TOKYO: Tokyo shares closed up more than 1.3 percent on Tuesday as investors' risk-on sentiment was buoyed by gains on Wall Street during the traditional post-Christmas "Santa Claus rally".
The benchmark Nikkei 225 index rose 1.37 percent, or 392.70 points, to 29,069.16, while the broader Topix index also advanced 1.37 percent, or 27.12 points, to 2,005.02.
Shares stayed strong throughout the session, trailing rallies in the United States, where stocks usually drift higher towards the year-end -- a period of low trading volume and light news.
On Wall Street, the S&P 500 ended at a second consecutive record on Monday. The Dow Jones Industrial Average climbed 1.0 percent while the tech-rich Nasdaq Composite Index jumped 1.4 percent.
"Investors were comfortably buying back shares after watching US rallies," said Yoshihiro Okumura of Chibagin Asset Management.
"Although investors are concerned about Omicron, they are also expecting an economic recovery next year," Okumura told AFP.
The dollar fetched 114.84 yen, down from 114.88 yen in New York on Monday.
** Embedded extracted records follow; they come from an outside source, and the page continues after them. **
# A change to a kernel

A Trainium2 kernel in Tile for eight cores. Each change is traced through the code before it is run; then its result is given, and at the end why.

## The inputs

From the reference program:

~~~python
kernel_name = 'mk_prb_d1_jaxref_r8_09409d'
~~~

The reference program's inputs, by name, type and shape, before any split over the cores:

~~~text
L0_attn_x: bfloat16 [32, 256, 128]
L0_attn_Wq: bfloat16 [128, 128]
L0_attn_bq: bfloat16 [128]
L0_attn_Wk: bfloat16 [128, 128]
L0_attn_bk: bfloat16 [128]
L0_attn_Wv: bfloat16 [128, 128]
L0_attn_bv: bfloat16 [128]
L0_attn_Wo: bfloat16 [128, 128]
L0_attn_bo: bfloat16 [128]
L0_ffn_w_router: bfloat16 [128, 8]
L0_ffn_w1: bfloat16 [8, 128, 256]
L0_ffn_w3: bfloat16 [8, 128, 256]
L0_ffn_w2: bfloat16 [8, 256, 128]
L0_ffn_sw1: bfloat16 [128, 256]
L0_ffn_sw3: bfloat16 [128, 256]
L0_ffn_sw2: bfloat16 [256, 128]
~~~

Before the opening bell, the Japanese government said factory output in November rose 7.2 percent from the previous month and the jobless rate was 2.8 percent, inching up 0.1 percentage point from the previous month.
SoftBank Group gained 0.72 percent to 5,258 yen, recovering from the previous day's decline triggered by news reports that Credit Suisse has launched legal action to recover funds the bank says the Japanese conglomerate owes.
Sony rallied 2.29 percent to 14,695 yen on foreign buying, while chip-making equipment manufacturer Tokyo Electron jumped 1.81 percent to 66,790 yen on strong demand for semiconductors.